According to figures from the Federal Employment Agency, 33,800 Czechs cross every day to work in Germany. And only a small part of them, 1,500, do so in the health sector. This means that the non-essential German companies that employ them will not be able to count on them for the duration of the restrictions – for the moment, ten days.

Germany defends the closure despite warnings from Brussels. Since January, Chancellor Angela Merkel has been warning that she would not allow unnecessary travel to Germany from other countries with lax measures. Germany has a 14-day cumulative incidence of 137 cases per 100,000 inhabitants and has been falling for four weeks in a row. The Czech Republic, seven times more (964). Since the beginning of November, Germans have endured a near-total shutdown of public life. Since then, the hotel and catering trade, leisure and culture have not been open. In mid-December, non-essential trade and education were also closed. Primary schools and kindergartens are beginning to open in some federal states.

Bavarian Prime Minister Markus Söder travelled to the border town of Schirnding, where he explained that the Bavarian regions with the highest incidence are those bordering the Czech Republic.
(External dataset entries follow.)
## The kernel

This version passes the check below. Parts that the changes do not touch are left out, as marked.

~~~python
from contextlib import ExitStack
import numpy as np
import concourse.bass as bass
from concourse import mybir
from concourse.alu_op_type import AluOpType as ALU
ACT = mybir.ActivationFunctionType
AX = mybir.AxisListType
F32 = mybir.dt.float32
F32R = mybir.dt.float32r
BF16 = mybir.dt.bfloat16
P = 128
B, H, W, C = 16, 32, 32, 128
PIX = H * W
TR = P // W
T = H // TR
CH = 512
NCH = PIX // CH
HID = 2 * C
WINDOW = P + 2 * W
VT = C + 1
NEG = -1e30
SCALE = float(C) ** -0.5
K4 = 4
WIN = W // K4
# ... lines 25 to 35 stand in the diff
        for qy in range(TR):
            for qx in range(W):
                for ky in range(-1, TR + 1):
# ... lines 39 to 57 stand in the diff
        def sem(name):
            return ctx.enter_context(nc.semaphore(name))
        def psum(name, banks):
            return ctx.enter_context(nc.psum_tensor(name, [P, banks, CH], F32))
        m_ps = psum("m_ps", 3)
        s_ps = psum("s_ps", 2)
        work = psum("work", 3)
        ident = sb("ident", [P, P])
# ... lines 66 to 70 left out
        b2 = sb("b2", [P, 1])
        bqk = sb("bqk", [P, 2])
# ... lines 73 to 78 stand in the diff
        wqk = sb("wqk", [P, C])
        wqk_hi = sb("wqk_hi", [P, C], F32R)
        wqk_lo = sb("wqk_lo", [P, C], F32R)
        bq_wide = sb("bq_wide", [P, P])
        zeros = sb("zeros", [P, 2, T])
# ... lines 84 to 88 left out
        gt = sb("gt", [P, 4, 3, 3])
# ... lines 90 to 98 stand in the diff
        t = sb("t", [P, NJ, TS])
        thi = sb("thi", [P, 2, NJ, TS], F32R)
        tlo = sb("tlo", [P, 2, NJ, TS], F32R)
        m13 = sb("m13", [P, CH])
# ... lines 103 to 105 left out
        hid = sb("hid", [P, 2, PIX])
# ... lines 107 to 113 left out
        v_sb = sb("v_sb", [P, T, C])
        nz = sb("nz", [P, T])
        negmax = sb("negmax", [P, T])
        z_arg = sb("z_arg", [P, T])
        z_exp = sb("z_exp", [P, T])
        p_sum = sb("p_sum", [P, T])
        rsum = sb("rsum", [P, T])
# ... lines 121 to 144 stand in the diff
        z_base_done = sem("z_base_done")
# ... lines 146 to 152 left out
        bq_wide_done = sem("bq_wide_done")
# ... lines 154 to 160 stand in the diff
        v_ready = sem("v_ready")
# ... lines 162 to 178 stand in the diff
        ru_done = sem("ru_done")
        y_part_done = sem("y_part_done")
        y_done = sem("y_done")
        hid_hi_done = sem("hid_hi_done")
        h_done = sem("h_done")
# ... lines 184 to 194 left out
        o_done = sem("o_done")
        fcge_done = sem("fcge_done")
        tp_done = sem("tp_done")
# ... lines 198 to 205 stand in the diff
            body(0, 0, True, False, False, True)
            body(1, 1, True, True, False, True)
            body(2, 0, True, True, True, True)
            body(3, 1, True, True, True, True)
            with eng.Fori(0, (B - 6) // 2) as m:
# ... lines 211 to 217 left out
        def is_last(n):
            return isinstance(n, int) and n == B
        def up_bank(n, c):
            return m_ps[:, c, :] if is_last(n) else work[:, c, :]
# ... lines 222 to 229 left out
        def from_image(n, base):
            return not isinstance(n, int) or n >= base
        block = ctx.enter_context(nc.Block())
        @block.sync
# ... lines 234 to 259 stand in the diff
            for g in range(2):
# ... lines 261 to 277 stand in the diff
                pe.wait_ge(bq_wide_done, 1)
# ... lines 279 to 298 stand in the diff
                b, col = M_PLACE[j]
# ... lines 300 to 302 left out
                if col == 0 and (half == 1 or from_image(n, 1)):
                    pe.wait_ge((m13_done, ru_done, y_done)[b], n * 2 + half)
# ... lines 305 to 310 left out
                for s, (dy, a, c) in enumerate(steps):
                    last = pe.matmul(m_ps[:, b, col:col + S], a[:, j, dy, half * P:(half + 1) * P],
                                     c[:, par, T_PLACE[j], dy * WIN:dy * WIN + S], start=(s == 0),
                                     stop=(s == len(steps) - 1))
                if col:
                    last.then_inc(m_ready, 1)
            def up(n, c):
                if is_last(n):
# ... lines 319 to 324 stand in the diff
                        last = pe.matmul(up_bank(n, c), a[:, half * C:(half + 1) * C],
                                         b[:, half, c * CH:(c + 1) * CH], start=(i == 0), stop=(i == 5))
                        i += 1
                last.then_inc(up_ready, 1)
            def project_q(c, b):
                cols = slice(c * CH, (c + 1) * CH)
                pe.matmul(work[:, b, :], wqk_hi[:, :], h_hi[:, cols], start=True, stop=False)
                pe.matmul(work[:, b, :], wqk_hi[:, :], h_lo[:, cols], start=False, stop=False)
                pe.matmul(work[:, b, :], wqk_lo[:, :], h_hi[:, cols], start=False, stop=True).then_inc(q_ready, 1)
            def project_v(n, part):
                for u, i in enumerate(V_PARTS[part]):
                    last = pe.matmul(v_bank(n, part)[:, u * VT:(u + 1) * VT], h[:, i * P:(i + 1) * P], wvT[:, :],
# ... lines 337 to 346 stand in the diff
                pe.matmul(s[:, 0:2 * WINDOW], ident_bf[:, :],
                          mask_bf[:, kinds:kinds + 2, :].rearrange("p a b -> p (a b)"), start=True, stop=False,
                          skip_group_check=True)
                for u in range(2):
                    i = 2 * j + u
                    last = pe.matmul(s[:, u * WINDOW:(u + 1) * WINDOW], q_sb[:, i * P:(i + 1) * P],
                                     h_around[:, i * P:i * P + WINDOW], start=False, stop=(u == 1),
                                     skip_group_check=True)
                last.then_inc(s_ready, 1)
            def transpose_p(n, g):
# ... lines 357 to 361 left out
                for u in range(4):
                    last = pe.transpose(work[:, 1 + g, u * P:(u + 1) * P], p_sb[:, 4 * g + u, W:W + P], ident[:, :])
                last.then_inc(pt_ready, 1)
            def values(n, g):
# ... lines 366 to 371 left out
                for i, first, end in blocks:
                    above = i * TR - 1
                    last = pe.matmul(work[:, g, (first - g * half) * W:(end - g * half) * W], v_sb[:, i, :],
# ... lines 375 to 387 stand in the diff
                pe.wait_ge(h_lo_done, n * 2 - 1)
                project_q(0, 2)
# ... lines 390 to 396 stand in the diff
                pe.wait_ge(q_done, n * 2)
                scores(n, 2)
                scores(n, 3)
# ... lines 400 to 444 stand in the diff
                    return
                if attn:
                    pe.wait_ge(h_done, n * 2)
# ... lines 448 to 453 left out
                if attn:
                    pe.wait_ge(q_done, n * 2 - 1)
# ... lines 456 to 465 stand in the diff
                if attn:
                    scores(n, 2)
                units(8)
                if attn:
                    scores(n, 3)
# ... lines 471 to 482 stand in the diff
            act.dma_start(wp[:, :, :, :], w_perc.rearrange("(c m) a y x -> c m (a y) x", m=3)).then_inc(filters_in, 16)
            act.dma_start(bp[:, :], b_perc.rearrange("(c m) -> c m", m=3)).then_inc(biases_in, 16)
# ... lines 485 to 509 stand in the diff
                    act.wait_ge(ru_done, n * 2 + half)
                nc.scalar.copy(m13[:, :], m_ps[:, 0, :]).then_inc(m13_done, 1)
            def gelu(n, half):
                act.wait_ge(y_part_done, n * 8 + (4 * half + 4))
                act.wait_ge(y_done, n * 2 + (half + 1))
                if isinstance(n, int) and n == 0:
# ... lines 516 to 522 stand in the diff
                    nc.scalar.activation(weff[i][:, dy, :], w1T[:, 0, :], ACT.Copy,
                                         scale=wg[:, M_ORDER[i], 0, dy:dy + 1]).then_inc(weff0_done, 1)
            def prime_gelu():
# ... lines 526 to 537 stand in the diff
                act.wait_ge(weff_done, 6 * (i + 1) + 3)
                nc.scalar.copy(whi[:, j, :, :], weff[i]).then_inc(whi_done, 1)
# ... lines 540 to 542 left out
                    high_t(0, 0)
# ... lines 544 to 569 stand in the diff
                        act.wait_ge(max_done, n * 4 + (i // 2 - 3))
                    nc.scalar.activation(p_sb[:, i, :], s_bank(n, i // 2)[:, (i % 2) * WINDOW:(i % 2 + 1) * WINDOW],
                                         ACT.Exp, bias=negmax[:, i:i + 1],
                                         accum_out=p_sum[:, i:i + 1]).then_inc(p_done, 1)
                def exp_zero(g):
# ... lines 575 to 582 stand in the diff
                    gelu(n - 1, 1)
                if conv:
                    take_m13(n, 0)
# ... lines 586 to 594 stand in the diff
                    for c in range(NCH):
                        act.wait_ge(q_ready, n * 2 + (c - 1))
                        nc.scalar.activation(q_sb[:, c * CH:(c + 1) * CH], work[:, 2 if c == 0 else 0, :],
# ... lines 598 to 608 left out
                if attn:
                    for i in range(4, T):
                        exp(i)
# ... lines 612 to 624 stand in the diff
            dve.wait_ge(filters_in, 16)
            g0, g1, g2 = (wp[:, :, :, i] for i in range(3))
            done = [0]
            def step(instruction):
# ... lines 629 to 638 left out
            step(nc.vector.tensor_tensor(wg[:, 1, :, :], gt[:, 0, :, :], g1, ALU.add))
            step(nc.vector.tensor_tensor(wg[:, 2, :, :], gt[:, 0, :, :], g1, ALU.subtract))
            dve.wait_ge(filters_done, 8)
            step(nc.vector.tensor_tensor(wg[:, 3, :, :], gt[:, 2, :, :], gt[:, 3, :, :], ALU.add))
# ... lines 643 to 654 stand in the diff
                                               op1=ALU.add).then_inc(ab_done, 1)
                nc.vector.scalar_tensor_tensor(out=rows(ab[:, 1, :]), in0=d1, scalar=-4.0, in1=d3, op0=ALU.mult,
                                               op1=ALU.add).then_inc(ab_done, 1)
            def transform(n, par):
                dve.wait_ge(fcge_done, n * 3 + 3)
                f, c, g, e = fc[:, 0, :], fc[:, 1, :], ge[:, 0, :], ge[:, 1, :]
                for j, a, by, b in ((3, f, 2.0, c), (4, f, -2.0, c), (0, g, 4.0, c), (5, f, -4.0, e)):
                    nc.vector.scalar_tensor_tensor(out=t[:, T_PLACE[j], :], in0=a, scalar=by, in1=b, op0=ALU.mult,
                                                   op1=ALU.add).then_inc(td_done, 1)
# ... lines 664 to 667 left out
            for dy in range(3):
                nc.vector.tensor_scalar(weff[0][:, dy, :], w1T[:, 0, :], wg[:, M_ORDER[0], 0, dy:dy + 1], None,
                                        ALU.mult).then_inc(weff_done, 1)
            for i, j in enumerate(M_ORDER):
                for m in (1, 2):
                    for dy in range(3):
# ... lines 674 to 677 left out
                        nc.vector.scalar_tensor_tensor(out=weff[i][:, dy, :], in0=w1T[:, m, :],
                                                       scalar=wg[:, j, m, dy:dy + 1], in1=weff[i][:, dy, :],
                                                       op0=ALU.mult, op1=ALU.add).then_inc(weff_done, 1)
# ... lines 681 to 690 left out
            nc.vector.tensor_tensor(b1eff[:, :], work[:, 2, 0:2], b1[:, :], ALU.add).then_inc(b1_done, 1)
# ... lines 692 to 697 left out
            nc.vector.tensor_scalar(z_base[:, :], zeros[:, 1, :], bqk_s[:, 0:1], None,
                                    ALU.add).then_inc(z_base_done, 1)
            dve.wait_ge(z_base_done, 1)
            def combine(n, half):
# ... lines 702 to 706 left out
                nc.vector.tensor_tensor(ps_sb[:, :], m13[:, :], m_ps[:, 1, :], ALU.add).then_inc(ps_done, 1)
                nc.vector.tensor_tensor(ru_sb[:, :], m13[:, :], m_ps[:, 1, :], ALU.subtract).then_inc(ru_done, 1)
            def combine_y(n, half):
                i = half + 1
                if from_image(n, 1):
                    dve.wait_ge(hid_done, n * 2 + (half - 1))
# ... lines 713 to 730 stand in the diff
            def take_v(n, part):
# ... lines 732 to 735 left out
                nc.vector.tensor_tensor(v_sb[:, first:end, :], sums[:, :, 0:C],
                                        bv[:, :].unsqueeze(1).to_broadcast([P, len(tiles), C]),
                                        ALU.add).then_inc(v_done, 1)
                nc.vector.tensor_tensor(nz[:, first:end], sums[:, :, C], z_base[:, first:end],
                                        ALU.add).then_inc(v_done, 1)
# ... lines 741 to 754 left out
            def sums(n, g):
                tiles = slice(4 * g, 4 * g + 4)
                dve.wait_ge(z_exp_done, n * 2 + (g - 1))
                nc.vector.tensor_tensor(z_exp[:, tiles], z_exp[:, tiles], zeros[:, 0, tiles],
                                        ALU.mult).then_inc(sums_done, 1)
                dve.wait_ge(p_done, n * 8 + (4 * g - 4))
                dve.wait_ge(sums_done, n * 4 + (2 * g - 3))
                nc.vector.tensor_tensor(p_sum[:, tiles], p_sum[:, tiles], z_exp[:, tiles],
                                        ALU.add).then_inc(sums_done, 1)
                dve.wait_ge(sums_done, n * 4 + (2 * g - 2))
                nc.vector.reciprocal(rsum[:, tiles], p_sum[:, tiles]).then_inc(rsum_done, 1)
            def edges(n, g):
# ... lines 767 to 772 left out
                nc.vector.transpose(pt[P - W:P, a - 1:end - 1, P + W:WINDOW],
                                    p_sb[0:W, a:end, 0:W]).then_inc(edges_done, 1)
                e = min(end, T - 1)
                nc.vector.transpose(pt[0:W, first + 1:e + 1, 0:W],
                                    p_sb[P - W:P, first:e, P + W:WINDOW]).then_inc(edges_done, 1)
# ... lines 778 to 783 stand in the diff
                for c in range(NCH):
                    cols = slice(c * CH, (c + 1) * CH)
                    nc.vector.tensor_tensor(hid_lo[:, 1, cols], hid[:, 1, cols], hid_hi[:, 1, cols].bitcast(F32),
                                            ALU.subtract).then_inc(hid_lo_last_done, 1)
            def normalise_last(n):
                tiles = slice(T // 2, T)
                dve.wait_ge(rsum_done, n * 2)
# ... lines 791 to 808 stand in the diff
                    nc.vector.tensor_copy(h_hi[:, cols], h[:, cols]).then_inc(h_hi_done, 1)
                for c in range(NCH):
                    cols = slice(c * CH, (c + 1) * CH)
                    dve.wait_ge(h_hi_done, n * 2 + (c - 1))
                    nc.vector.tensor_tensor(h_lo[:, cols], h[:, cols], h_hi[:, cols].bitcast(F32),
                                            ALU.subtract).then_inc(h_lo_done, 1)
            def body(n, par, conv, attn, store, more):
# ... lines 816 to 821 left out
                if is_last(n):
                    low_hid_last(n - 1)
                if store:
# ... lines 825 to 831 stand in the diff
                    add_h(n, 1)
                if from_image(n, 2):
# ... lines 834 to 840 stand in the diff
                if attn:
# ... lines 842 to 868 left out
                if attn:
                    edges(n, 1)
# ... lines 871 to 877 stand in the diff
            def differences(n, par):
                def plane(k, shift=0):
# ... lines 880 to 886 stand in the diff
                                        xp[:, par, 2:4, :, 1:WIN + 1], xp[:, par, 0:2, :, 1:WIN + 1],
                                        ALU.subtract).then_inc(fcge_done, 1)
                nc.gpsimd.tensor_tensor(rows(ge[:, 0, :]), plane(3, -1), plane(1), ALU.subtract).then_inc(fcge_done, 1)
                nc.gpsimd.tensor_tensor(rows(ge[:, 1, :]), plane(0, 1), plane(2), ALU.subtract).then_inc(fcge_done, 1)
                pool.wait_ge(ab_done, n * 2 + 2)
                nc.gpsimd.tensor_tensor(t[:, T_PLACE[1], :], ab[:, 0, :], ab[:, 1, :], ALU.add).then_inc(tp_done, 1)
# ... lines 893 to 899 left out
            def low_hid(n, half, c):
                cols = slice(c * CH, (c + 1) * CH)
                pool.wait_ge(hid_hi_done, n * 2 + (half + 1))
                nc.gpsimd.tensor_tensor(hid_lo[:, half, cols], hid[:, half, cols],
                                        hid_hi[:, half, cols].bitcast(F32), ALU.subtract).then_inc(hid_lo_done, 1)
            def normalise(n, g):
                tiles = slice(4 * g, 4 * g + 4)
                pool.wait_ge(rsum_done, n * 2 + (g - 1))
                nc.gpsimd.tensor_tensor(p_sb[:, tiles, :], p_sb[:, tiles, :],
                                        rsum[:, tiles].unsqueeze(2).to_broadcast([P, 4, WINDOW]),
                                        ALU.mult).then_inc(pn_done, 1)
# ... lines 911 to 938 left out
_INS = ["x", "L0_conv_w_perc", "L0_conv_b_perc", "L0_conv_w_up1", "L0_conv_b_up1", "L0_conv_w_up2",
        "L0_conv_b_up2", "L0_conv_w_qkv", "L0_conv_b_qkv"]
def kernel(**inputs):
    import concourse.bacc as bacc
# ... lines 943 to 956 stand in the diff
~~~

While Bavaria has, on average, 58 cases per 100,000 inhabitants in seven days, these areas have more than 300. Right across the border, the Czech region of Cheb is at 848. Merkel’s spokesperson Steffen Seibert said the measure, which he declined to refer to as a “border closure” but rather “temporary controls”, was “extraordinary”.
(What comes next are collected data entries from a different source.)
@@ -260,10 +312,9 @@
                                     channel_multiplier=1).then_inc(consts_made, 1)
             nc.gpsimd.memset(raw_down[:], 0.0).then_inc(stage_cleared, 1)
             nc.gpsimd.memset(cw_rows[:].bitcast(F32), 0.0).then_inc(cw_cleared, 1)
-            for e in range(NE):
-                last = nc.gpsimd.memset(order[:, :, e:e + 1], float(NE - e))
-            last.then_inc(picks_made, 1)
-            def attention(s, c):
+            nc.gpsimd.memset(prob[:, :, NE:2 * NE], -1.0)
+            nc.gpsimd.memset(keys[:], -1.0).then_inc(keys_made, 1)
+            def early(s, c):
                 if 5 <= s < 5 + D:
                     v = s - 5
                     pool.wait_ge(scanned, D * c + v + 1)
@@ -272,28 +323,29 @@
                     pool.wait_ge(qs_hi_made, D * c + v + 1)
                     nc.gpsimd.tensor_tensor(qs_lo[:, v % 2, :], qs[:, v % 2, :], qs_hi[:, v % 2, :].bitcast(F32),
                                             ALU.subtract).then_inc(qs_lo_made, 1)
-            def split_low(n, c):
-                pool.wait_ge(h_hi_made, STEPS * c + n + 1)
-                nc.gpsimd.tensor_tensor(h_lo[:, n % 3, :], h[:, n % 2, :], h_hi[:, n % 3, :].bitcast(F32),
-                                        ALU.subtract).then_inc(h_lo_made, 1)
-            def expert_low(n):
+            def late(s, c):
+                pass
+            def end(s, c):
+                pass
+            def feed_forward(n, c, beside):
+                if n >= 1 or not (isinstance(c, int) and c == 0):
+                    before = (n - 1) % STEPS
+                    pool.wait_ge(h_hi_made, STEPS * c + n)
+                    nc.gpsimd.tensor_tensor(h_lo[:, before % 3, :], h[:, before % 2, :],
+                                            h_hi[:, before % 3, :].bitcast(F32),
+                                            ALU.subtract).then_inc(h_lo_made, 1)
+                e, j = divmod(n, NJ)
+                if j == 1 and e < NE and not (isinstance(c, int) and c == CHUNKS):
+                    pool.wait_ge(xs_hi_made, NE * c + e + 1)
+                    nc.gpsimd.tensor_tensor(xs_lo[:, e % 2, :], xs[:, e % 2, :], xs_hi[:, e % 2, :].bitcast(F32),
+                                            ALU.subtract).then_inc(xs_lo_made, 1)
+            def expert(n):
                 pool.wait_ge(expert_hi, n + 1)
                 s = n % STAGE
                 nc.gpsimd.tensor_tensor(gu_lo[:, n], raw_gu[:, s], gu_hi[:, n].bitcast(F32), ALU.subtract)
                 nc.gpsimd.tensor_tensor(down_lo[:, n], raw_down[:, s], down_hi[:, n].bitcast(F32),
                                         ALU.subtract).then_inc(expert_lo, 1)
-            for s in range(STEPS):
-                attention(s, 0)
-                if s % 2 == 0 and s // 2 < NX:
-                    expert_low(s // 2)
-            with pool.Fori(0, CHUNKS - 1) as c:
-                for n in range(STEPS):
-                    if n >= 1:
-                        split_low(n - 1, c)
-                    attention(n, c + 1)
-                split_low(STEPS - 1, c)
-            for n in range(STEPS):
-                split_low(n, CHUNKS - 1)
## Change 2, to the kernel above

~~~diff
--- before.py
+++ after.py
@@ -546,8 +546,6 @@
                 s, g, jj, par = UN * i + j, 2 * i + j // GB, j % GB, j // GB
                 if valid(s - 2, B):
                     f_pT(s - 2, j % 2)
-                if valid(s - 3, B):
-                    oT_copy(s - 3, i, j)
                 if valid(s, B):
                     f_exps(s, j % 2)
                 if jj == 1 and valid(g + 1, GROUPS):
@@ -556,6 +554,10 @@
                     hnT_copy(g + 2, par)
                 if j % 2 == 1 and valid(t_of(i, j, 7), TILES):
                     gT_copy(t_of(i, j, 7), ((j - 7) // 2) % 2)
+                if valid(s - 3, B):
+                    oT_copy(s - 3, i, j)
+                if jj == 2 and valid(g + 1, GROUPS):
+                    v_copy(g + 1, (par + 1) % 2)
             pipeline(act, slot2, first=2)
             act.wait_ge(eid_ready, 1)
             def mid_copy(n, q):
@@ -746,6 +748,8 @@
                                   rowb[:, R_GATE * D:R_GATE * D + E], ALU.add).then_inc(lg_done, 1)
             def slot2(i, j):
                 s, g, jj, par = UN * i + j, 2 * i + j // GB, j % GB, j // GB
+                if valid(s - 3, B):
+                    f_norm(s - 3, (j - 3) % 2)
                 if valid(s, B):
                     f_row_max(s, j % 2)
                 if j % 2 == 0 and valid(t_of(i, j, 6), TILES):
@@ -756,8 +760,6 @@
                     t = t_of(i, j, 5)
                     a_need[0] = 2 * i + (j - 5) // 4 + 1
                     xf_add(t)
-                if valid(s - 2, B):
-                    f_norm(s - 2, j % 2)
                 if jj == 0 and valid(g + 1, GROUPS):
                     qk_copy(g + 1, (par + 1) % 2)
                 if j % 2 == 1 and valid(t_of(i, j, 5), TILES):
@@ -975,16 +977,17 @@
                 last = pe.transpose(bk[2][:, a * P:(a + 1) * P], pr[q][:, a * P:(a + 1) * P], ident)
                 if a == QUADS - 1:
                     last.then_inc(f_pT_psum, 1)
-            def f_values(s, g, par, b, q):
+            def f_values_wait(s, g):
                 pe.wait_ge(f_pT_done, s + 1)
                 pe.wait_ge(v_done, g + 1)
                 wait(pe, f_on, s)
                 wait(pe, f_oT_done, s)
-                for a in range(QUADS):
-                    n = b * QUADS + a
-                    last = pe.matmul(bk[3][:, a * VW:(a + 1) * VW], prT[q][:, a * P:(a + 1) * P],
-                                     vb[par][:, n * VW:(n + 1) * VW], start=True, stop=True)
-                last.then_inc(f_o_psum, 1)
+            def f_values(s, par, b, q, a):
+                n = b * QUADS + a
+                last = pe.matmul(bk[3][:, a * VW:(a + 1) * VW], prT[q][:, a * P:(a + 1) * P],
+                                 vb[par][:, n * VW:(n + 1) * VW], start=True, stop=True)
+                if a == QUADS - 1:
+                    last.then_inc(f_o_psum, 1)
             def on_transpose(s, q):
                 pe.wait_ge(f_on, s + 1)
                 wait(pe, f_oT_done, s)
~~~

The decision to close the border with Austria is linked to an outbreak of the coronavirus’s South African variant in the Tyrol region. As of Sunday, 251 suspected cases had been reported. In March last year, this region, and more specifically the famous ski resort of Ischgl, became the epicentre of the spread of the virus across Europe. The resorts have remained open despite the cases being reported in recent weeks. The Austrian government has also imposed exit restrictions from the Tyrol to the rest of its territory to prevent the spread of the variant. According to the Austrian daily Kurier, more than 1,000 travellers were checked at the Bavarian-Tyrolean border in the first 10 hours after the restrictions came into force in Germany. Police prevented a quarter of them from crossing. Several Austrian politicians, including the interior minister, have called the restrictions “unacceptable”. The governor of Tyrol said closing the border would do nothing to contain the virus and would lead to chaos.

The car industry, one of the industries potentially most affected if the supply chain is disrupted, has already raised the alarm. Sigrid de Vries, secretary-general of Clepa (the European employers’ organisation for automotive components), warns that border closures and inspections at border crossings “could lead to critical delays in the supply chain” that could even “slow down production and put jobs at risk”. The industry fears a massive bottleneck like the one in Dover (UK) at the end of December when France imposed tests on incoming lorry drivers.

The recommendation agreed by the EU-27 states that if the restrictive measures have an impact on supply chains, “systematic testing requirements should be lifted immediately to preserve the functioning of green lanes”, i.e. the preferential lanes set up at the beginning of the pandemic to keep transport moving from one country to another.

Brussels also recalled that the guidelines foresee special treatment for cross-border workers, i.e. those who reside in one country but cross into another daily for work purposes. The recommendation states that persons who cross the border daily or very frequent basis “for work, business, education, family, medical or other care” should be exempted from the testing and quarantine requirements. If mandatory testing is introduced, it should be done at a frequency that is not disproportionate. And if both sides of the border are in the same epidemiological situation, no testing should be imposed.